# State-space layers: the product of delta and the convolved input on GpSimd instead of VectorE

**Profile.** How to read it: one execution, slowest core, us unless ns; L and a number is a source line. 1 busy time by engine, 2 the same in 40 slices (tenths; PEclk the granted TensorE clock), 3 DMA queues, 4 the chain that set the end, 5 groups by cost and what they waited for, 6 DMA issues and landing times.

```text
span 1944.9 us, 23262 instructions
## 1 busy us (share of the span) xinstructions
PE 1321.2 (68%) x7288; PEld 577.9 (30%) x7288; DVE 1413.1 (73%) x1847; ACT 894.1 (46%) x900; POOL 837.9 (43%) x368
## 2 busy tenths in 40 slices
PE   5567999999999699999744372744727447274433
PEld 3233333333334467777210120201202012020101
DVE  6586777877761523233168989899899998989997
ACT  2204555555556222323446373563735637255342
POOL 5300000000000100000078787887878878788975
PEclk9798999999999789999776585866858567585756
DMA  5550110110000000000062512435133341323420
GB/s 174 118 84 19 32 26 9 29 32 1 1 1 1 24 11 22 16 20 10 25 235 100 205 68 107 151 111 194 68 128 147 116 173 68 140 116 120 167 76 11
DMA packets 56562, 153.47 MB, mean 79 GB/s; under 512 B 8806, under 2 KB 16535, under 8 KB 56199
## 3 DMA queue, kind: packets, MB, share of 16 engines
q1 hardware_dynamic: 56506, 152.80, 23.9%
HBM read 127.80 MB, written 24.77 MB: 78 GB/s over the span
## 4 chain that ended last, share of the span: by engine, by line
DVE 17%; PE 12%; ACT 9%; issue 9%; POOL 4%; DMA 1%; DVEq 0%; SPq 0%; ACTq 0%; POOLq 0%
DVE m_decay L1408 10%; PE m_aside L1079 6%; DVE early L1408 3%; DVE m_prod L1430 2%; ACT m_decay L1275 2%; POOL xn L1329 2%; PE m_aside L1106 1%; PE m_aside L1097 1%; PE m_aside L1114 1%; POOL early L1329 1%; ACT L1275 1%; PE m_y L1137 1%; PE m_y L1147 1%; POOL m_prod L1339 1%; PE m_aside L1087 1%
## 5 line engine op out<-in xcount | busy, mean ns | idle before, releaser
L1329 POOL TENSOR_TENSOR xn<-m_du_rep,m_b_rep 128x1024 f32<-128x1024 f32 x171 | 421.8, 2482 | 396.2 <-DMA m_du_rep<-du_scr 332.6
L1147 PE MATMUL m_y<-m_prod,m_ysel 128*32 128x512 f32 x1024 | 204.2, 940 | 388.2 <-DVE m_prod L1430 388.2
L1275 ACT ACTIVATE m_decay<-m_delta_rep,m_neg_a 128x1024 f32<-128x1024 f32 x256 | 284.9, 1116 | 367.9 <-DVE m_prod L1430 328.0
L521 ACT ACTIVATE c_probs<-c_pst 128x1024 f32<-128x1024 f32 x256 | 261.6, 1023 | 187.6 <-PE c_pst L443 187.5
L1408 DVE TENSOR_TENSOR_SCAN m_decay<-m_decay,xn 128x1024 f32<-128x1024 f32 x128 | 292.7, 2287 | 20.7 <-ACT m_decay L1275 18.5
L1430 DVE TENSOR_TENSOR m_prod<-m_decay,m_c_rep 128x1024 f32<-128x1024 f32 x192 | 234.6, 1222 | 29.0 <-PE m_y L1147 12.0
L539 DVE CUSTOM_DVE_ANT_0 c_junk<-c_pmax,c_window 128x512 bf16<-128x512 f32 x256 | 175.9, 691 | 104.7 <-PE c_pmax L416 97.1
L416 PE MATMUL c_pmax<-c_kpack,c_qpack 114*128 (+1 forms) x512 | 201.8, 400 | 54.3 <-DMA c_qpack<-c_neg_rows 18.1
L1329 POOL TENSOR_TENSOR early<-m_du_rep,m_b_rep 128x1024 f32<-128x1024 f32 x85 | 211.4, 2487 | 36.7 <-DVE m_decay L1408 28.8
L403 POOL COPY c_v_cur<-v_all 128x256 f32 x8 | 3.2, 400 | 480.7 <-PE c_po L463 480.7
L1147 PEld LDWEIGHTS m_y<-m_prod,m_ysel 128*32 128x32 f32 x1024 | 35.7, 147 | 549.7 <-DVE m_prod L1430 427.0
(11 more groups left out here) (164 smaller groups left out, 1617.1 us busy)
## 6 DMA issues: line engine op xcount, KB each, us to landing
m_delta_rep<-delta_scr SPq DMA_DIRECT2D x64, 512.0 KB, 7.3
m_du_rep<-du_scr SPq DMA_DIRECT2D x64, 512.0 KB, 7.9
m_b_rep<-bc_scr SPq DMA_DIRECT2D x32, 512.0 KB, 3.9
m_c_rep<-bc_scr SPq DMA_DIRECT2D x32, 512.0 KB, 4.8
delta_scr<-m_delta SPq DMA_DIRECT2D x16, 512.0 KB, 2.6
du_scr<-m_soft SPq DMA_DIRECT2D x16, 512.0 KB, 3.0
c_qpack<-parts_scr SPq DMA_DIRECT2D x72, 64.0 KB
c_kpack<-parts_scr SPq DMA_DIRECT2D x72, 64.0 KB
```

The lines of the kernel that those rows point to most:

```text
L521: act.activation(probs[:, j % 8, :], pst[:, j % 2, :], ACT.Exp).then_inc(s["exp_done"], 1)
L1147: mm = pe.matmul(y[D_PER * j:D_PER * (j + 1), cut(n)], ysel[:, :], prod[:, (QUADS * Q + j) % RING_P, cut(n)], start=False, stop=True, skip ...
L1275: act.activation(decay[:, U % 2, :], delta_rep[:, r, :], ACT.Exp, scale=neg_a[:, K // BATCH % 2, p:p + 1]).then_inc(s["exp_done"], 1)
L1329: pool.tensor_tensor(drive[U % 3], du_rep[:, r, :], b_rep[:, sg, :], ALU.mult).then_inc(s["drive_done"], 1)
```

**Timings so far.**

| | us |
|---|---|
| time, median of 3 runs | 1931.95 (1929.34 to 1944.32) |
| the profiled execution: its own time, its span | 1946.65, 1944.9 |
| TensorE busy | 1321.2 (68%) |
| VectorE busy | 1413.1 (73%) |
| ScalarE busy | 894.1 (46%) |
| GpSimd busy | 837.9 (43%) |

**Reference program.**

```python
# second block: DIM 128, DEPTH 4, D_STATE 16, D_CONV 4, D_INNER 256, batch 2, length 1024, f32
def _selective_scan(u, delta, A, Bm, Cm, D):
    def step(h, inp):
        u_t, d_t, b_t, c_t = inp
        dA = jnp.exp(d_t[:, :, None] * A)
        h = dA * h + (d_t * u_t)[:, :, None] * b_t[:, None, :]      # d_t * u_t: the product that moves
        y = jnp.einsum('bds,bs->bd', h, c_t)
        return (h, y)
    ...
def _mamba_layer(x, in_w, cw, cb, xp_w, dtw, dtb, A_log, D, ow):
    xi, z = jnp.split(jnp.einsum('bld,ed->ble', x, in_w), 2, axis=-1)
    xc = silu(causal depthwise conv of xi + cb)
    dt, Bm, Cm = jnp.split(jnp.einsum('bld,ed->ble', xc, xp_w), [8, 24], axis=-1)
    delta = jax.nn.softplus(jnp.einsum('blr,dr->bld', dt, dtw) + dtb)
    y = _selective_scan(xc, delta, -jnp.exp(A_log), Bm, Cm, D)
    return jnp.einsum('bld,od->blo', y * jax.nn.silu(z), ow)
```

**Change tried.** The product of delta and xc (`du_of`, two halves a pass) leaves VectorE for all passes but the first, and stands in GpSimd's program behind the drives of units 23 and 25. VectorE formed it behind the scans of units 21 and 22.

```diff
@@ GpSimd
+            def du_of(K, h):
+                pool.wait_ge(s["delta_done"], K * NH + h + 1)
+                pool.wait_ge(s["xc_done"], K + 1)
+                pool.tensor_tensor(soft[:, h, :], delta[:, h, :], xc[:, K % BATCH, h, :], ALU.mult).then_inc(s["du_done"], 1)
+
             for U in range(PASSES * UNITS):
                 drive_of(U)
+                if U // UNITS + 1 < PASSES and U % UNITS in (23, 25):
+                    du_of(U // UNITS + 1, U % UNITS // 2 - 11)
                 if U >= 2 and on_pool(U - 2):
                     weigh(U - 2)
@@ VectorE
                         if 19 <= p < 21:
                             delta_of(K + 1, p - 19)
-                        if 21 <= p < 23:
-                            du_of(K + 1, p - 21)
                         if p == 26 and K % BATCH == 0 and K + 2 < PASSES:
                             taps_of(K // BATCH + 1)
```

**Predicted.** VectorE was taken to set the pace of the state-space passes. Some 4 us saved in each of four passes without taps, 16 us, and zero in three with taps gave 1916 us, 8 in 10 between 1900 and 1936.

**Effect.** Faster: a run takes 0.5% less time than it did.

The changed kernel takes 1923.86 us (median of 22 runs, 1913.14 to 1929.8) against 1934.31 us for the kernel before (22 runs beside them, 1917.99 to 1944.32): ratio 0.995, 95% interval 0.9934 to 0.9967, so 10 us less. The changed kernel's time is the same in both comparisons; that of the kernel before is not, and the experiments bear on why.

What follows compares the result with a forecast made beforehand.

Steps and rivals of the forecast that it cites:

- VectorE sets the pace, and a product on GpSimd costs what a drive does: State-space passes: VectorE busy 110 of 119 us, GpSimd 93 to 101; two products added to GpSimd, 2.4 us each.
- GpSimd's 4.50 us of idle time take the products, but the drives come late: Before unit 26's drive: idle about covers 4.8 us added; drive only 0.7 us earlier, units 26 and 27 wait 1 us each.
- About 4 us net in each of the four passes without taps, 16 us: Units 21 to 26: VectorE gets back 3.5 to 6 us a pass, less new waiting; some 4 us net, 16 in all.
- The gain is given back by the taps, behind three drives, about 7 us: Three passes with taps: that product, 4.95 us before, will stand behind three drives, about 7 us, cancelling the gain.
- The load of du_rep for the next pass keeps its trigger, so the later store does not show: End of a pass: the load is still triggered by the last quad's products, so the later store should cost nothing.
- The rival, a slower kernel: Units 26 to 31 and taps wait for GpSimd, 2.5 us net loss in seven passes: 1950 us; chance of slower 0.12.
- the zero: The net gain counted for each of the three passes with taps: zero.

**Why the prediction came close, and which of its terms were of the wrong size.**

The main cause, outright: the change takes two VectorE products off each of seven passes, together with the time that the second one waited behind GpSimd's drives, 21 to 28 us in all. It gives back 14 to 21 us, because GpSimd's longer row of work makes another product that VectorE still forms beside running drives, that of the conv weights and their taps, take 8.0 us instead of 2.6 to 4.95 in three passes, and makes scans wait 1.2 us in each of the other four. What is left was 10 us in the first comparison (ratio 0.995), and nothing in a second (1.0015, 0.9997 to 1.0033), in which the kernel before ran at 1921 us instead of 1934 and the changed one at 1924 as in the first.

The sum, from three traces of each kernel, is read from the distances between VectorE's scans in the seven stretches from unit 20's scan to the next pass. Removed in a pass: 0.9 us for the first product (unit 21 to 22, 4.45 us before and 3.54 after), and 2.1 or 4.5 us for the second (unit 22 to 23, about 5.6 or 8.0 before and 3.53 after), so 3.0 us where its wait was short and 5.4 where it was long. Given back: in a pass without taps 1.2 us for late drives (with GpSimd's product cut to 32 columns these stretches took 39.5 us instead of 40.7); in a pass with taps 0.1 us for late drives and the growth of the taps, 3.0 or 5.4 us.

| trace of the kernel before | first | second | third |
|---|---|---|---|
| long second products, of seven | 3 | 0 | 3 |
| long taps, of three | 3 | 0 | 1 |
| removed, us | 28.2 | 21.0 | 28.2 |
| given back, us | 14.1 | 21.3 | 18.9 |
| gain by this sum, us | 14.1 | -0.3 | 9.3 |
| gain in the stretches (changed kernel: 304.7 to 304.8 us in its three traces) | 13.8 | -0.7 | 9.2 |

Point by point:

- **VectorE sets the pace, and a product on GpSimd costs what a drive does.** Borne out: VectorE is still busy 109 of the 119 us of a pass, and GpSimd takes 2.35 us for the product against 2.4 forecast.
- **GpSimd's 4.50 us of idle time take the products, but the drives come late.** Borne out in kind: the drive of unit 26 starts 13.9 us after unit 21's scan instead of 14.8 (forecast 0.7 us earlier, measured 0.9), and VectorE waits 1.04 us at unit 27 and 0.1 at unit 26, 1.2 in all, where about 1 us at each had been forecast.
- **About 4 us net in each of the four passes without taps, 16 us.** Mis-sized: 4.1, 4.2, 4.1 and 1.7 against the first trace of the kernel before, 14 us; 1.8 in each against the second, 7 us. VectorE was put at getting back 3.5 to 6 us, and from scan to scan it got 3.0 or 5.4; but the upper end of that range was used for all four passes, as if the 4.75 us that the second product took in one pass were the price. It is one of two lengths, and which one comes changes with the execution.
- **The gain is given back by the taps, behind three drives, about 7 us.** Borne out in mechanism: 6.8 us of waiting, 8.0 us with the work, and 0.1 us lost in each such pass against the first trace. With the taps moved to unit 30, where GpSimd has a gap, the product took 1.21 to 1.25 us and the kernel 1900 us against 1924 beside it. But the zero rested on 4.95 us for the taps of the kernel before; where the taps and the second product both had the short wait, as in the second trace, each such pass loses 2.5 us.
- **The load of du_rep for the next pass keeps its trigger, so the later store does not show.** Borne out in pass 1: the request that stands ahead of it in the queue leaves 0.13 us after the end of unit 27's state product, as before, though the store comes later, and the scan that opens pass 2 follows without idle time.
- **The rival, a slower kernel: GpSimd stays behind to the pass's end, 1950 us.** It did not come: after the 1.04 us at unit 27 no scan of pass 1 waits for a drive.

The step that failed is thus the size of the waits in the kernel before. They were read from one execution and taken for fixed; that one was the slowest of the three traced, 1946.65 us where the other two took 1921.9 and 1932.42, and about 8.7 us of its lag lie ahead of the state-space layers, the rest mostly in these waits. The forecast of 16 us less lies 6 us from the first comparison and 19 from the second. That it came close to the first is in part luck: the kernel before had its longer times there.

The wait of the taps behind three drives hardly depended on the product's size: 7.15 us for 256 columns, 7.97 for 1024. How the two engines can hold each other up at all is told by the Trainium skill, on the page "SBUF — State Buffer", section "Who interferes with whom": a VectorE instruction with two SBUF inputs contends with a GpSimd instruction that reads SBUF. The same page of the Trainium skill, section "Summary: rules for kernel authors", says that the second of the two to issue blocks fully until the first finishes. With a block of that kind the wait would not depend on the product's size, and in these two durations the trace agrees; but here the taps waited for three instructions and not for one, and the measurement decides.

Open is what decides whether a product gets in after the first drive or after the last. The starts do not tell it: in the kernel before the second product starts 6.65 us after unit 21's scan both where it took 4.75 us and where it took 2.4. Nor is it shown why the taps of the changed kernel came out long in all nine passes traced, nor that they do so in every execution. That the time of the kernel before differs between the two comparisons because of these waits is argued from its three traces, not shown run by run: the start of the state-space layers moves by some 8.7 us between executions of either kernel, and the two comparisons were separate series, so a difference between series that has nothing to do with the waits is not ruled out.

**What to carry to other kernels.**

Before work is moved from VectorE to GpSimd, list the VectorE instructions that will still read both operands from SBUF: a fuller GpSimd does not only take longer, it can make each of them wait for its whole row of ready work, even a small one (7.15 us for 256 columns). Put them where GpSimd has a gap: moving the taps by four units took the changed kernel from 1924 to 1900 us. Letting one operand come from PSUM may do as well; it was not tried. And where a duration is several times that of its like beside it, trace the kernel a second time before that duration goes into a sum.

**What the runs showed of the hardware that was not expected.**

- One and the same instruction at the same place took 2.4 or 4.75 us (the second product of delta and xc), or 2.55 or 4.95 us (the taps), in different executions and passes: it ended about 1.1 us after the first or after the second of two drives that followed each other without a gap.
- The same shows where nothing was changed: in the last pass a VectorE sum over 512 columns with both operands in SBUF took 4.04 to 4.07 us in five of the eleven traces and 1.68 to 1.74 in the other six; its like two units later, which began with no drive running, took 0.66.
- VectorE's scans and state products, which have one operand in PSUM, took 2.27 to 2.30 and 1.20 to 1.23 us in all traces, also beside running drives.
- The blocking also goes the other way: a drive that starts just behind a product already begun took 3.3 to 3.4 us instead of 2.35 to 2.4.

(WHAT TO WORK ON): Given the records above, reproduce precisely and only the lines between the line holding "- About 4 us" and the line holding "The main cause, outright: the", inclusive.

(EXERCISE ANSWER):
- About 4 us net in each of the four passes without taps, 16 us: Units 21 to 26: VectorE gets back 3.5 to 6 us a pass, less new waiting; some 4 us net, 16 in all.
- The gain is given back by the taps, behind three drives, about 7 us: Three passes with taps: that product, 4.95 us before, will stand behind three drives, about 7 us, cancelling the gain.
- The load of du_rep for the next pass keeps its trigger, so the later store does not show: End of a pass: the load is still triggered by the last quad's products, so the later store should cost nothing.
- The rival, a slower kernel: Units 26 to 31 and taps wait for GpSimd, 2.5 us net loss in seven passes: 1950 us; chance of slower 0.12.
- the zero: The net gain counted for each of the three passes with taps: zero.

**Why the prediction came close, and which of its terms were of the wrong size.**

The main cause, outright: the change takes two VectorE products off each of seven passes, together with the time that the second one waited behind GpSimd's drives, 21 to 28 us in all. It gives back 14 to 21 us, because GpSimd's longer row of work makes another product that VectorE still forms beside running drives, that of the conv weights and their taps, take 8.0 us instead of 2.6 to 4.95 in three passes, and makes scans wait 1.2 us in each of the other four. What is left was 10 us in the first comparison (ratio 0.995), and nothing in a second (1.0015, 0.9997 to 1.0033), in which the kernel before ran at 1921 us instead of 1934 and the changed one at 1924 as in the first.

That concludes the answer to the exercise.